Caiy was aggrieved because he was going to have to ride up to them pillion, but he knew better now than to try managing Negra alone. He maybe didn't want to pretend she was his horse in any case.
As we pottered up the pebbled track to the gate, he sprang off and strode forward, arriving before me, and began to speak.
When I got closer I heard him announcing, in his dramatic, beautiful voice,
"—And if it's a fact, I swear by the Victory of the Light that I will meet the thing and kill it."
They were muttering. The dragon smell, even though we were used to it, sodden with it, seemed more acid here. Poor Negra had been voiding herself from sheer terror all up the path. With fortune on her side, there would be somewhere below ground, some cave or dug out place, where they'd be putting their animals out of the dragon's way, and she could shelter with the others.
Obviously, the dragon hadn't always been active in this region. They'd scarcely have built their village if it had. No, it would have been like the tales. Dragons live for centuries. They can sleep for centuries, too. Unsuspecting; man moves in, begins to till and build and wax prosperous. Then the dormant dragon wakes under the hill. They're like the volcanoes I spoke of, in that. Which is perhaps, more than habitat, why so many of the legends say they breathe fire when they wake.

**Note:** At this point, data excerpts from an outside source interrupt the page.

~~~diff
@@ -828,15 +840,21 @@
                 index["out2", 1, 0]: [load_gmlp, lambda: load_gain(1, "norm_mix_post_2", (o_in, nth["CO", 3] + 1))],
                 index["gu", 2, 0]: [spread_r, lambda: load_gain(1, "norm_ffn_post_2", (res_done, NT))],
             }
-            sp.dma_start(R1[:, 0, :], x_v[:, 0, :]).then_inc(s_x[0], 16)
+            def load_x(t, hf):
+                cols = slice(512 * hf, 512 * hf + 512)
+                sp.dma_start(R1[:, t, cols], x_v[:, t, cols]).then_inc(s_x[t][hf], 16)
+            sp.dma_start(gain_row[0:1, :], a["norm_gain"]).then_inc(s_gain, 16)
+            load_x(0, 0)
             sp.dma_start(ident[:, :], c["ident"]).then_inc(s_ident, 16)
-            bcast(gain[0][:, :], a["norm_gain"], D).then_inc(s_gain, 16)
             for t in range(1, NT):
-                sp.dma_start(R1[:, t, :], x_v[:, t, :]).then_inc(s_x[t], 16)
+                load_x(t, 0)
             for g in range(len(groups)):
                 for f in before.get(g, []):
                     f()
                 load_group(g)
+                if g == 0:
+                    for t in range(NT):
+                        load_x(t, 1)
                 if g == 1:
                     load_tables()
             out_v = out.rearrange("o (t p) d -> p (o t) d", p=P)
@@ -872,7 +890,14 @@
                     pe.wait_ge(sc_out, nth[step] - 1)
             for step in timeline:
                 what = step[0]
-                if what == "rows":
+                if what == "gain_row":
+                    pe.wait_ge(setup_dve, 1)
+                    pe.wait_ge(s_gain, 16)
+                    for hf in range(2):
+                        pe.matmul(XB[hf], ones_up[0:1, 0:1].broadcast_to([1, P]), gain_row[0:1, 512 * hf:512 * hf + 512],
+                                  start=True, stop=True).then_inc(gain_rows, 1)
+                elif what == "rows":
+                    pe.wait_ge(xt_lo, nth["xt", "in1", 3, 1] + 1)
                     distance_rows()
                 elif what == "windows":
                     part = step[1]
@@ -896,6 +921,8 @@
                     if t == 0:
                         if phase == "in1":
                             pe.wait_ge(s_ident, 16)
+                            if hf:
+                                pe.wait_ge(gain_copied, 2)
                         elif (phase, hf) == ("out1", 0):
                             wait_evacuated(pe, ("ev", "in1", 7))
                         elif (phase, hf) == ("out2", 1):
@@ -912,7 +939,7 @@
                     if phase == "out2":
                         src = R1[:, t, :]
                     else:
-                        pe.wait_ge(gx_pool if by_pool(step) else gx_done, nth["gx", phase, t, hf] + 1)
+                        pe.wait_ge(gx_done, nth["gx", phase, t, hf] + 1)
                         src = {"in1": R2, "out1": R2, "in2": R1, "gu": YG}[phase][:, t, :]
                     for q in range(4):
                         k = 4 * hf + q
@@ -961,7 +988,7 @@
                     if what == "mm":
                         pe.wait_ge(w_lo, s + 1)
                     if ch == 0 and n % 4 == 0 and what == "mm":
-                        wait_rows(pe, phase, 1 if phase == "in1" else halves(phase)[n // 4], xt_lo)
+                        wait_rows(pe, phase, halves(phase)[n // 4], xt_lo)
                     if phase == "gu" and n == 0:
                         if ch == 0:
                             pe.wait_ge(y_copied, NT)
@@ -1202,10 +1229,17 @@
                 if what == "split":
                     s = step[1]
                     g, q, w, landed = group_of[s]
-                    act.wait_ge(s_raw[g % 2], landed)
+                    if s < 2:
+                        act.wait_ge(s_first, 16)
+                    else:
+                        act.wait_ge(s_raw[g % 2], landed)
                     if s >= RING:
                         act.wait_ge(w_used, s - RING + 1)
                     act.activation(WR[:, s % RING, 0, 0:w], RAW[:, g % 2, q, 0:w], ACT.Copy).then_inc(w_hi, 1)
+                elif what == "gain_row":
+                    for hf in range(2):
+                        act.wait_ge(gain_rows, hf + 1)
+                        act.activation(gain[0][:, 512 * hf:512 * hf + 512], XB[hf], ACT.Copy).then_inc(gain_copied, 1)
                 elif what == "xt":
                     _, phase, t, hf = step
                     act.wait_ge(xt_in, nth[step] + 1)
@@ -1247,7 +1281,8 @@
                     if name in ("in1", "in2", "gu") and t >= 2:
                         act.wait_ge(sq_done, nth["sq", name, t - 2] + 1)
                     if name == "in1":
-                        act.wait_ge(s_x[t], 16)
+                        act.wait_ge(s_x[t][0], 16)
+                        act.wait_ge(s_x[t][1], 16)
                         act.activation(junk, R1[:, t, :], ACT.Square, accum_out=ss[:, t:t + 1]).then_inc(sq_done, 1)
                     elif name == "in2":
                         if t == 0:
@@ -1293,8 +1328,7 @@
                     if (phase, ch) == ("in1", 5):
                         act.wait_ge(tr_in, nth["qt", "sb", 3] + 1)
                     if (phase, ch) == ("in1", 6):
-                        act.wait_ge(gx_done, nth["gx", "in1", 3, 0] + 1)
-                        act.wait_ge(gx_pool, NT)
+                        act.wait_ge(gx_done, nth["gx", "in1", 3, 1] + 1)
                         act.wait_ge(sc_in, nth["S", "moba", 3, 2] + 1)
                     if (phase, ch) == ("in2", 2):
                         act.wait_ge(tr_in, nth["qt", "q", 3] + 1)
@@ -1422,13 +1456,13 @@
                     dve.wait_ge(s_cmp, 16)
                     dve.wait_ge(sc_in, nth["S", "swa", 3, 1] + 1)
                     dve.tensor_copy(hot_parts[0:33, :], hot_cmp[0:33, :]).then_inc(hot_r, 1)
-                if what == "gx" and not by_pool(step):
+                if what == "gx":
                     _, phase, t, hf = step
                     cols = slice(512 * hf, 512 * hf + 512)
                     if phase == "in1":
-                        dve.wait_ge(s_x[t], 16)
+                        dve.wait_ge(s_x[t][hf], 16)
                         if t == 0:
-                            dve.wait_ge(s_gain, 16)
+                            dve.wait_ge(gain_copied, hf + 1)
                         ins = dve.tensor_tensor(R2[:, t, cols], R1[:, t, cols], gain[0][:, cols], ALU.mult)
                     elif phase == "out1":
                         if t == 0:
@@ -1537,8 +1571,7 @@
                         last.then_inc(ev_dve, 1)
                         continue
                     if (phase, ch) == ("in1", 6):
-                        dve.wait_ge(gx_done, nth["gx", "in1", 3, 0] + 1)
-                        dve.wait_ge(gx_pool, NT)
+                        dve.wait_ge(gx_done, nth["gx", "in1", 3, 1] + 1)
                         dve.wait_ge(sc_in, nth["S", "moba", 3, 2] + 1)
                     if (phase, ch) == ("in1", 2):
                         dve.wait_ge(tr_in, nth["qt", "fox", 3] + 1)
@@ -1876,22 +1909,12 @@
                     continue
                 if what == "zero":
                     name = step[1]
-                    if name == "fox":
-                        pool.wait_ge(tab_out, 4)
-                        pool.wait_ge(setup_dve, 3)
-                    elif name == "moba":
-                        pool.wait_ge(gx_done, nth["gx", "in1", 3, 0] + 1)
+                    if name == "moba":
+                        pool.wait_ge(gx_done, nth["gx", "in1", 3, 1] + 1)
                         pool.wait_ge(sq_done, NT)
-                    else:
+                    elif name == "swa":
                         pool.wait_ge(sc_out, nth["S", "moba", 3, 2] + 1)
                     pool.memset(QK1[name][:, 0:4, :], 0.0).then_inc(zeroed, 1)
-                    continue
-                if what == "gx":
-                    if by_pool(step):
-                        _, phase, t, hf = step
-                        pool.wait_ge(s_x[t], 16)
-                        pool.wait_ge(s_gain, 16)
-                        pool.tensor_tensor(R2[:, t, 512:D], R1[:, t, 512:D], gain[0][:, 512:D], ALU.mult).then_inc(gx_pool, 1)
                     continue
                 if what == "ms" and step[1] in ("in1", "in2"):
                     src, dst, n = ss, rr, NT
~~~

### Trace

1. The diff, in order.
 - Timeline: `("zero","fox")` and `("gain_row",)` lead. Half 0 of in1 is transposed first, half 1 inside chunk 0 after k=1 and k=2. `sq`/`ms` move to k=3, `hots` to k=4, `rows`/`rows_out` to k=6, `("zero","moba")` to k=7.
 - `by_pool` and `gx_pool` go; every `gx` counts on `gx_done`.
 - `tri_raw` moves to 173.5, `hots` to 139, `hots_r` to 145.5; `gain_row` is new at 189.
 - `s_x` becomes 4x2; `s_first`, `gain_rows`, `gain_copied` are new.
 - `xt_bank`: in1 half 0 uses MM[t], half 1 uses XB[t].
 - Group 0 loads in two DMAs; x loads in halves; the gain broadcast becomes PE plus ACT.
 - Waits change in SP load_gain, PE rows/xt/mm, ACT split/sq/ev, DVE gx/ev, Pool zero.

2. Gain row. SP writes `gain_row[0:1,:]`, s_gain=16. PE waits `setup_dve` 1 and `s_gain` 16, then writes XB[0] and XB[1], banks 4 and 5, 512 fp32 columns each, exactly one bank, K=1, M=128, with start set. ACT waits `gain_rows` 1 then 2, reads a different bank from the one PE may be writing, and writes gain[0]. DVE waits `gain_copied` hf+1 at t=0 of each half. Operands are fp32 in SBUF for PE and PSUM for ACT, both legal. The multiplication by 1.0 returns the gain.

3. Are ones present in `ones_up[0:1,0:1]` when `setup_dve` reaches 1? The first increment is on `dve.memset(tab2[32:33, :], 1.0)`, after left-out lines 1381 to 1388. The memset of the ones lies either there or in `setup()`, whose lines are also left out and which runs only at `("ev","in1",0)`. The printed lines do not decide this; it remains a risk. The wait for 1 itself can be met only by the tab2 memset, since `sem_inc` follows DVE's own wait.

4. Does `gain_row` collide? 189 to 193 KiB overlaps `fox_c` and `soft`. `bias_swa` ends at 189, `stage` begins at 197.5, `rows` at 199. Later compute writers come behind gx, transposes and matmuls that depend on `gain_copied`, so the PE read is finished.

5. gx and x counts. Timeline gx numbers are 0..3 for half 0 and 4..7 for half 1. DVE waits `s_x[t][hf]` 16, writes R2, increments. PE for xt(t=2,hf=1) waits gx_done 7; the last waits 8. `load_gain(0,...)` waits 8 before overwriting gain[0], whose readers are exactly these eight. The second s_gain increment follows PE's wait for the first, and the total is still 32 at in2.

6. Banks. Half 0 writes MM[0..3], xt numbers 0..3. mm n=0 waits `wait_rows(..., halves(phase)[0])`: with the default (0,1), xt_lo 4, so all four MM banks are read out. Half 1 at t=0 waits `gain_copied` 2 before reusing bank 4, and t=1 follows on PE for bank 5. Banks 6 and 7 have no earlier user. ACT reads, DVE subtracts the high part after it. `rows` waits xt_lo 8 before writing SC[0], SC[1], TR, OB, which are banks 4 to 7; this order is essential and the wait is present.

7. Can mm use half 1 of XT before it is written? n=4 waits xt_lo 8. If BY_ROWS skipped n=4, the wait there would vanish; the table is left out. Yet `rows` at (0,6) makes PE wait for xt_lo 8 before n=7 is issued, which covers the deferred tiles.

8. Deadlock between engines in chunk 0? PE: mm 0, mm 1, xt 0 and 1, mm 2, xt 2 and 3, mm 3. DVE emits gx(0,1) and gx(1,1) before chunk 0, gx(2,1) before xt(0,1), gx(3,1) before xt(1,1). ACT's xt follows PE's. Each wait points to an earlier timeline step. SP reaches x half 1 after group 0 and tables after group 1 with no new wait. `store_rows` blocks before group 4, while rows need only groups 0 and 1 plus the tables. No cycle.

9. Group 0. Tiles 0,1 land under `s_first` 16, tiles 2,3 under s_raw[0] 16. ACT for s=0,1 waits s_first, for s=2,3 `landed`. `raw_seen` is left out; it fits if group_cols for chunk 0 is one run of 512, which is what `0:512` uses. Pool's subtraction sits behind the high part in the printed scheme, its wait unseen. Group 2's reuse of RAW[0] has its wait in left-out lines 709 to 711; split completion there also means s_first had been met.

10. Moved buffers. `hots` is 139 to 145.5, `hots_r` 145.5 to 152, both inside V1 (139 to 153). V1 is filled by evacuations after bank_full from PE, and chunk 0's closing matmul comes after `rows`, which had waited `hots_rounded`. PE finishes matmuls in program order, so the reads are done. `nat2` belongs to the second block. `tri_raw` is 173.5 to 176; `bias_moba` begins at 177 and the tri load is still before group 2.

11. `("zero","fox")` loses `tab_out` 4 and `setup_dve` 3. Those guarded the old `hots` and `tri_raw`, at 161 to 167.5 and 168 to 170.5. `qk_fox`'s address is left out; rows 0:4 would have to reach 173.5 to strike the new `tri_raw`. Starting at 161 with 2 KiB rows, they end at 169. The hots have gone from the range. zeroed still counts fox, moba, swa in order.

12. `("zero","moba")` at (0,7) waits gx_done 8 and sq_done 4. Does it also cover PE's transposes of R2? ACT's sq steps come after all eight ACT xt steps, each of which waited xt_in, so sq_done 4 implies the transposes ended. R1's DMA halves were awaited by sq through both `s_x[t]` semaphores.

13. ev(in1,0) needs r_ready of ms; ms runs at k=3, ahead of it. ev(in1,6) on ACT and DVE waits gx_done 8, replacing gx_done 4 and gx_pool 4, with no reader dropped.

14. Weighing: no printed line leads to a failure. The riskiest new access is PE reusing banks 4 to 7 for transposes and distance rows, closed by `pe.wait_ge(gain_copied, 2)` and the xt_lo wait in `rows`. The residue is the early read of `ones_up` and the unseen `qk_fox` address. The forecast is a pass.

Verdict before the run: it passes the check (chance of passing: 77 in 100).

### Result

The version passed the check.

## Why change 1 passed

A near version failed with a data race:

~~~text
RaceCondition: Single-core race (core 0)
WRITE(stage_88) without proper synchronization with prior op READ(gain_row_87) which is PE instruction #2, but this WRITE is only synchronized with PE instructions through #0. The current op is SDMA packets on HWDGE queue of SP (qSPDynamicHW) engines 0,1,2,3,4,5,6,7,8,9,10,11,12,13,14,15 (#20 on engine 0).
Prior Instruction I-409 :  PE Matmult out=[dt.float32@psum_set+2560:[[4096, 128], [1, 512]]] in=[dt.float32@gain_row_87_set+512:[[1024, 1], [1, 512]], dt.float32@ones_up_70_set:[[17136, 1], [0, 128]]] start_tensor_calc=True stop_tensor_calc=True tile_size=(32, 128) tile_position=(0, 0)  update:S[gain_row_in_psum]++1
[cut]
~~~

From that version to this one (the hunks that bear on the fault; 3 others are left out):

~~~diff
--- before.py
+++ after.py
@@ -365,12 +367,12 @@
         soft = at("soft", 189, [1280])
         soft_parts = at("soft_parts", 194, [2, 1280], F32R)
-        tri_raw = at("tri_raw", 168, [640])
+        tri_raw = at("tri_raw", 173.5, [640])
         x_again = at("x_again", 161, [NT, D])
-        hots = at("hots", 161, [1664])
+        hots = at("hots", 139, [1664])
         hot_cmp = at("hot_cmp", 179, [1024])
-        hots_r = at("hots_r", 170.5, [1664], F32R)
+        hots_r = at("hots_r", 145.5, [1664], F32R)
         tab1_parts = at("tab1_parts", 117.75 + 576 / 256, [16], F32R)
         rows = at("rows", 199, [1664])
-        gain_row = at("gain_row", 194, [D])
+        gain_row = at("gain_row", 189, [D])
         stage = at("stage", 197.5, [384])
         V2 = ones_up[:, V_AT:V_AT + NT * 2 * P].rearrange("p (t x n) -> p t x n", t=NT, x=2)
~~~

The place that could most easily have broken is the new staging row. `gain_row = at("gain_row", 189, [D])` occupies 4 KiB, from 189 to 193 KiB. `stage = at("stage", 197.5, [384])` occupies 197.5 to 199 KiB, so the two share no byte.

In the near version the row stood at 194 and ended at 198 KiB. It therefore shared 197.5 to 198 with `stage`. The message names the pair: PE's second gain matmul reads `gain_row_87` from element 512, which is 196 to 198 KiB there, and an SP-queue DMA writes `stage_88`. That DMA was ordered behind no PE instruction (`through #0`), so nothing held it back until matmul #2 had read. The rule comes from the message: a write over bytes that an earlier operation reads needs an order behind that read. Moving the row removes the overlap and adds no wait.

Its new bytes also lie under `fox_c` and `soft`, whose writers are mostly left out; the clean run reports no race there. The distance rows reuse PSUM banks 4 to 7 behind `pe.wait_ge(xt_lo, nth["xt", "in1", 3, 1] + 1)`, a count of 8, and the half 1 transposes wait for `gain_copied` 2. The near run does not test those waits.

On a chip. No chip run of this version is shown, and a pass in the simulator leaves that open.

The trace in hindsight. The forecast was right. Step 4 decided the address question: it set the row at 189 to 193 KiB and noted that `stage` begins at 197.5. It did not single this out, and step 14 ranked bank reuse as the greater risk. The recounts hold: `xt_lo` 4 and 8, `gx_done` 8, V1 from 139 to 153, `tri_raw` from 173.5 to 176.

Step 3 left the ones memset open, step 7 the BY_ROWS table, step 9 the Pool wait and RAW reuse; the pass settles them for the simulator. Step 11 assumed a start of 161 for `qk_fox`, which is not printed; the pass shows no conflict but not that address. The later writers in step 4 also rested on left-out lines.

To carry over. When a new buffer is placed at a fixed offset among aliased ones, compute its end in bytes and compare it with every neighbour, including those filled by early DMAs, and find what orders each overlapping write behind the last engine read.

The interesting thing was, even clouded by the dragon stink, initially, the village didn't seem keen to admit anything.
Caiy, having made up his mind to accept the dragon—and afraid of being wrong—started to rant. The men at the gate were frightened and turning nasty. Leading Negra now, I approached, tapped my chest of potions and said:
"Or, if you don't want your dragon slain, I can cure some of your other troubles. I've got medicines for almost
everything. Boils, warts. Ear pains. Tooth pains. Sick eyes. Womens' afflictions. I have here—"
"Shut up, you toad-turd," said Caiy.
One of the guards suddenly laughed. The tension sagged.
Ten minutes after, we had been let in the gate and were trudging through the cow-dung and wild flowers—neither of which were to be smelled through the other smell—to the head-man's hall.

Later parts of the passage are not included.